_Action item_:
Would you please copy every line below that includes the string "POOL"?

_Given entries_:
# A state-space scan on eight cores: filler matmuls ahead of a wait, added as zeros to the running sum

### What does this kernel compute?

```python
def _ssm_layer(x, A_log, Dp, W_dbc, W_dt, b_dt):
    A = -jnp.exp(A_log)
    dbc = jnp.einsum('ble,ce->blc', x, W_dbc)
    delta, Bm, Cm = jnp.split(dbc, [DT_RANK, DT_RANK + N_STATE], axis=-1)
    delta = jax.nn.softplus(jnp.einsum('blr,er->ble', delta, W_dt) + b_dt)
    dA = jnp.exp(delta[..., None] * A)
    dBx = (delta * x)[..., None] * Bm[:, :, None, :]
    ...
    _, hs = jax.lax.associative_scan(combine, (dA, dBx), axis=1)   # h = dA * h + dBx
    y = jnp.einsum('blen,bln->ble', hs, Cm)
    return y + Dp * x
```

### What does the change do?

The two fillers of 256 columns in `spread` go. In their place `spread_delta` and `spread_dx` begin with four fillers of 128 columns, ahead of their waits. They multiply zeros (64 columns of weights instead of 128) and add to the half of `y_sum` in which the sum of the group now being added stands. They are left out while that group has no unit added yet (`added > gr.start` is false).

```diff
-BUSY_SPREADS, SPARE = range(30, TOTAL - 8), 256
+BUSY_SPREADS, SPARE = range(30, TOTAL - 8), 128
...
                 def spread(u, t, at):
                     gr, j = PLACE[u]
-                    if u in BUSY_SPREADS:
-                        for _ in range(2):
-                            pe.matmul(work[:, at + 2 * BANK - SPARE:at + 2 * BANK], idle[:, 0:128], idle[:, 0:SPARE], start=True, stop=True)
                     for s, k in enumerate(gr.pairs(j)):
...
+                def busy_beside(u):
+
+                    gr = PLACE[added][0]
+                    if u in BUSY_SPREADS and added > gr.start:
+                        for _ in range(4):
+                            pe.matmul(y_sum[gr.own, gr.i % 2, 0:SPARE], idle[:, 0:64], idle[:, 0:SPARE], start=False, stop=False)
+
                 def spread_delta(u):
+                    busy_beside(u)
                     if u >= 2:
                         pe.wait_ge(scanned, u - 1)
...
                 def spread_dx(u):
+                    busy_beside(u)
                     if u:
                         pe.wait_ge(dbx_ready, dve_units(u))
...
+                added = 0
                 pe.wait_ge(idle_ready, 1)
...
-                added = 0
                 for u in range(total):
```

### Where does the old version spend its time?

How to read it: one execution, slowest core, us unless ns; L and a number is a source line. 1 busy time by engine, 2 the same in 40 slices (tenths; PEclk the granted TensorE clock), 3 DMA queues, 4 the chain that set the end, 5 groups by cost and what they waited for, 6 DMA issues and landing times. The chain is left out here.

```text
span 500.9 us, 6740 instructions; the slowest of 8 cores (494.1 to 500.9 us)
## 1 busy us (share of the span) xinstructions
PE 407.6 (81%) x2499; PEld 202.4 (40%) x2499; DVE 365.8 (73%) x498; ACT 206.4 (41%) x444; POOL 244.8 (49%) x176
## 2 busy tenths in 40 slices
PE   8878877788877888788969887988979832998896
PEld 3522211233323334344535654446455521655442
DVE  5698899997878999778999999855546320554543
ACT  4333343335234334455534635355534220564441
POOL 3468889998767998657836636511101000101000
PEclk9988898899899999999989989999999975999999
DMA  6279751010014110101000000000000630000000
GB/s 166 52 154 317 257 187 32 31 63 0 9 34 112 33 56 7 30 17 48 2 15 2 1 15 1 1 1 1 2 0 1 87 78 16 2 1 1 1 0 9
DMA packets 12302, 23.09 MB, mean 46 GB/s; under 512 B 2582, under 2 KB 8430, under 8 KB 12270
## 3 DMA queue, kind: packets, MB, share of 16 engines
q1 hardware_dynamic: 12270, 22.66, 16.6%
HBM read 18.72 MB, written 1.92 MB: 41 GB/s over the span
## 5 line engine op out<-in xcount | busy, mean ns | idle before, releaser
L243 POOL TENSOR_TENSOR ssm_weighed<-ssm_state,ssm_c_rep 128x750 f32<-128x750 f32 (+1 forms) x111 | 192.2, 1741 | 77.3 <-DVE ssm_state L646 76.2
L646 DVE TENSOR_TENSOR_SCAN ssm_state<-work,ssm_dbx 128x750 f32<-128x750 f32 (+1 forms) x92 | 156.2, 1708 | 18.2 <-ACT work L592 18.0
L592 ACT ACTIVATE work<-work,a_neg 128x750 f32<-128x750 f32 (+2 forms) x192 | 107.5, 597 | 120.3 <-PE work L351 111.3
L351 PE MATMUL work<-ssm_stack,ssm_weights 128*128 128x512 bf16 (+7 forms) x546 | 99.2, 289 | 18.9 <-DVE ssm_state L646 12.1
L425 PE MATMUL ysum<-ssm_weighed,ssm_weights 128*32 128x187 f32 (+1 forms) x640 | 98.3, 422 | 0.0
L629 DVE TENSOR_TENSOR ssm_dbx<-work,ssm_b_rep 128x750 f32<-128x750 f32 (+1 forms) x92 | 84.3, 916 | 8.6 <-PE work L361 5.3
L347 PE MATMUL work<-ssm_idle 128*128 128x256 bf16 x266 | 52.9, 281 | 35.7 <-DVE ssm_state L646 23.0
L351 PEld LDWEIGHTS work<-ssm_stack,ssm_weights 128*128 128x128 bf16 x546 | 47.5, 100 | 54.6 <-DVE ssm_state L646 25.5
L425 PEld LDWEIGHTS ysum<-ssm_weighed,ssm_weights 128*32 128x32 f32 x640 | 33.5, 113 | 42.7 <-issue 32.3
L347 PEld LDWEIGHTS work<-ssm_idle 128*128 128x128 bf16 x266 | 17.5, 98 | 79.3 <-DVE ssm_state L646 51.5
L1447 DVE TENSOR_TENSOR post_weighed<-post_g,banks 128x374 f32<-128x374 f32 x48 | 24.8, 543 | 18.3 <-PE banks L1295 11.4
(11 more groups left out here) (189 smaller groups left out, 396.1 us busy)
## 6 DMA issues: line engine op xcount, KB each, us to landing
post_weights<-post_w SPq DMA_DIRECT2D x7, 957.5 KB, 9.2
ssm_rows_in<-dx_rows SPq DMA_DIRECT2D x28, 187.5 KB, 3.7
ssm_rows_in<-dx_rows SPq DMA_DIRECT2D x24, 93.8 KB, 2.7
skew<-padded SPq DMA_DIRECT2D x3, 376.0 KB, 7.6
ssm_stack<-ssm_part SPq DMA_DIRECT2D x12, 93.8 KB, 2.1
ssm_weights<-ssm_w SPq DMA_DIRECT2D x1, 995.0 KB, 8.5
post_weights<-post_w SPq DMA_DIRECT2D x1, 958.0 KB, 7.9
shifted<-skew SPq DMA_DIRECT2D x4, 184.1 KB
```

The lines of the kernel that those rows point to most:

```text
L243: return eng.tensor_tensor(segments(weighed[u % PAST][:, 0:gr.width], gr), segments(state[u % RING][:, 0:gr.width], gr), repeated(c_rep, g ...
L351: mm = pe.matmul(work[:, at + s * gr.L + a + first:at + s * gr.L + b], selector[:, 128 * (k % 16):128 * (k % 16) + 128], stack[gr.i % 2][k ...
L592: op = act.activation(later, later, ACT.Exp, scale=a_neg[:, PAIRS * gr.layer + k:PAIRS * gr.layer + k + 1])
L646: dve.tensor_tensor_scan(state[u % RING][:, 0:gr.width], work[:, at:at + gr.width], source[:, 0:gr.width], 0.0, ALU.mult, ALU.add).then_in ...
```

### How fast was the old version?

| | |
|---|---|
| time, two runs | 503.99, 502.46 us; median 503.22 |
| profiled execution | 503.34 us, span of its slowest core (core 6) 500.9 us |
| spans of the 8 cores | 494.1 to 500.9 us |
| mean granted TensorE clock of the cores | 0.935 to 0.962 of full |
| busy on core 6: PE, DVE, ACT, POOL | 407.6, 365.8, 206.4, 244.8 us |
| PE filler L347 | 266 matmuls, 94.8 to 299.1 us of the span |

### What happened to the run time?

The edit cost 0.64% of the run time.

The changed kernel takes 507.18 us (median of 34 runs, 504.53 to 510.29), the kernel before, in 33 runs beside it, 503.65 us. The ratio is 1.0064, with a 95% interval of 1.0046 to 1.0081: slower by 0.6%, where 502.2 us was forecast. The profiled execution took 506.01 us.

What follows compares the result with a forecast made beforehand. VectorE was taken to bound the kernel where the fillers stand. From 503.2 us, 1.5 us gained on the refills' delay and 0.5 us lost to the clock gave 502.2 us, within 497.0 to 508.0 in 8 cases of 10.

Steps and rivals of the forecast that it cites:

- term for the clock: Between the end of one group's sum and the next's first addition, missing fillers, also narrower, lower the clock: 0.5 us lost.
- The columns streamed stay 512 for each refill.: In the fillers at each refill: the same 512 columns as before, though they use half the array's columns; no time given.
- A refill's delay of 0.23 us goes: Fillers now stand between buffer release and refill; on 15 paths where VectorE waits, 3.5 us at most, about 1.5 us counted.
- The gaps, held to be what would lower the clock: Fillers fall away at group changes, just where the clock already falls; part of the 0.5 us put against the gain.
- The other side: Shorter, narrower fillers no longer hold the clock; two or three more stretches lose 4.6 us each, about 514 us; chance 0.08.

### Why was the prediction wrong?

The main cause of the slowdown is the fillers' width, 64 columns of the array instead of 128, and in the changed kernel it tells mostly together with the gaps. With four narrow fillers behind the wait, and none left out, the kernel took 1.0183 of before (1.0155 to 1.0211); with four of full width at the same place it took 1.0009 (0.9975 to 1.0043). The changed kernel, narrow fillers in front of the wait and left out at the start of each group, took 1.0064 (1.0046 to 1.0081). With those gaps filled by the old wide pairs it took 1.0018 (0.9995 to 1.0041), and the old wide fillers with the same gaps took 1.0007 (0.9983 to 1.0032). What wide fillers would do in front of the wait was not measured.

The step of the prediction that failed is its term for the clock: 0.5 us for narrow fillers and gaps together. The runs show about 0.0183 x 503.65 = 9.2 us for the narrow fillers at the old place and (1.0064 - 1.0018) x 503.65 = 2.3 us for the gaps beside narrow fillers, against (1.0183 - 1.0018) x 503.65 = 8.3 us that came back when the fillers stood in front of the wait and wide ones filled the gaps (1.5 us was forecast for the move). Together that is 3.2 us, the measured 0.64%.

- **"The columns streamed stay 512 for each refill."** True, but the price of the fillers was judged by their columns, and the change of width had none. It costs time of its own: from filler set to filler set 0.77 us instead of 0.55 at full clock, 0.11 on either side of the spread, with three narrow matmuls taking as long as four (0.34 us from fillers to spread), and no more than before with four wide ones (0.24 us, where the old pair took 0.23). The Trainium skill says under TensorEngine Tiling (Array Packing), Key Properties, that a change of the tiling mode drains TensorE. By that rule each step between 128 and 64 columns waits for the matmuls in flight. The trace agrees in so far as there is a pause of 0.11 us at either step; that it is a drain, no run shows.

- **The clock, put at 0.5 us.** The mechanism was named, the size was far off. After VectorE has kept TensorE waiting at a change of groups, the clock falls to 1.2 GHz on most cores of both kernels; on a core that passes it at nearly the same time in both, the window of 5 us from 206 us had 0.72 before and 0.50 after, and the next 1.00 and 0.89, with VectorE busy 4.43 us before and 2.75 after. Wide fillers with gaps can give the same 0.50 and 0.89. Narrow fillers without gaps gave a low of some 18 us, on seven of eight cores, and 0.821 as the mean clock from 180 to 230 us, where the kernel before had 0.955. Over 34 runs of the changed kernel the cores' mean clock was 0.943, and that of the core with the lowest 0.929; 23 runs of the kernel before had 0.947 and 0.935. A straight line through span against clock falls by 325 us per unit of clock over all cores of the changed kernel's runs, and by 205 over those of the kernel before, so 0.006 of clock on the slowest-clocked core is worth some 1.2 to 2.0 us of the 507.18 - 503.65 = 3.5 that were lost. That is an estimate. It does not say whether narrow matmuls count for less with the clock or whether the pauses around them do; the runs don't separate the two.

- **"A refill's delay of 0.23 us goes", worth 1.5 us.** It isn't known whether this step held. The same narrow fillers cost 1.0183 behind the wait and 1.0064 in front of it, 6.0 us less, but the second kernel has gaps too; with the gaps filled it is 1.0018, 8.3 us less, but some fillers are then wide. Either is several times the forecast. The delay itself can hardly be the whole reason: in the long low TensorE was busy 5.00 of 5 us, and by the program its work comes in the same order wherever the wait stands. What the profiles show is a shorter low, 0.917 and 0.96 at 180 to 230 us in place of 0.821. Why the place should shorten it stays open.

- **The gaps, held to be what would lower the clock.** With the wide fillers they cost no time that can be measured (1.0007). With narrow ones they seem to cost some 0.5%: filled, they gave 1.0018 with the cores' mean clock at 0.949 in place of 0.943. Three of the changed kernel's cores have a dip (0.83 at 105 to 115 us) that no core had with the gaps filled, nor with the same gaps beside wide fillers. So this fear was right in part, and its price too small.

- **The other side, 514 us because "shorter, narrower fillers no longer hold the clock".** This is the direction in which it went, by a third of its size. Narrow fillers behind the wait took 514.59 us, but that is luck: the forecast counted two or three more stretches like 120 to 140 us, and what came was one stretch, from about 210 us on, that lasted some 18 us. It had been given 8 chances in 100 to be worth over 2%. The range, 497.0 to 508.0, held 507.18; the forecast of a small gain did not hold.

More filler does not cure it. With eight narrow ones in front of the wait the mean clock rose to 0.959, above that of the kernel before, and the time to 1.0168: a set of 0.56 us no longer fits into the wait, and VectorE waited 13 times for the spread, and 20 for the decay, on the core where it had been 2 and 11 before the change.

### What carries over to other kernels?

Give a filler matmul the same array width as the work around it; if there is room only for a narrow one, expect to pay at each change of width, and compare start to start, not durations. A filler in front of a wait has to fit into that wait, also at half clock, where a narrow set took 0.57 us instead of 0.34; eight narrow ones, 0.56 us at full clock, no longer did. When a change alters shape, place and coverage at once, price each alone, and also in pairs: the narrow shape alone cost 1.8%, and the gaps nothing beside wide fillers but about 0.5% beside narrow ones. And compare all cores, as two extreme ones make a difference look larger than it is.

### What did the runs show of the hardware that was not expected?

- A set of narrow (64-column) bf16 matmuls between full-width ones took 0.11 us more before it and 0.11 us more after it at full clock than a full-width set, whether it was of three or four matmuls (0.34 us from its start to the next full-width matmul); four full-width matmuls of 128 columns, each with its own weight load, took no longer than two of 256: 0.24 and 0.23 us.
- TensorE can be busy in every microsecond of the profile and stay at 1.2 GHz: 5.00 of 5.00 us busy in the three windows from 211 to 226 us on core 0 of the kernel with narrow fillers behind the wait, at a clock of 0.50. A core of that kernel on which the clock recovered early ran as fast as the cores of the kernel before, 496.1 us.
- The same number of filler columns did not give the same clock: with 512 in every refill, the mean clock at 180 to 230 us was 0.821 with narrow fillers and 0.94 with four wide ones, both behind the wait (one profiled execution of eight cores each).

_Answer area_:
PE 407.6 (81%) x2499; PEld 202.4 (40%) x2499; DVE 365.8 (73%) x498; ACT 206.4 (41%) x444; POOL 244.8 (49%) x176
POOL 3468889998767998657836636511101000101000
L243 POOL TENSOR_TENSOR ssm_weighed<-ssm_state,ssm_c_rep 128x750 f32<-128x750 f32 (+1 forms) x111 | 192.2, 1741 | 77.3 <-DVE ssm_state L646 76.2
| busy on core 6: PE, DVE, ACT, POOL | 407.6, 365.8, 206.4, 244.8 us |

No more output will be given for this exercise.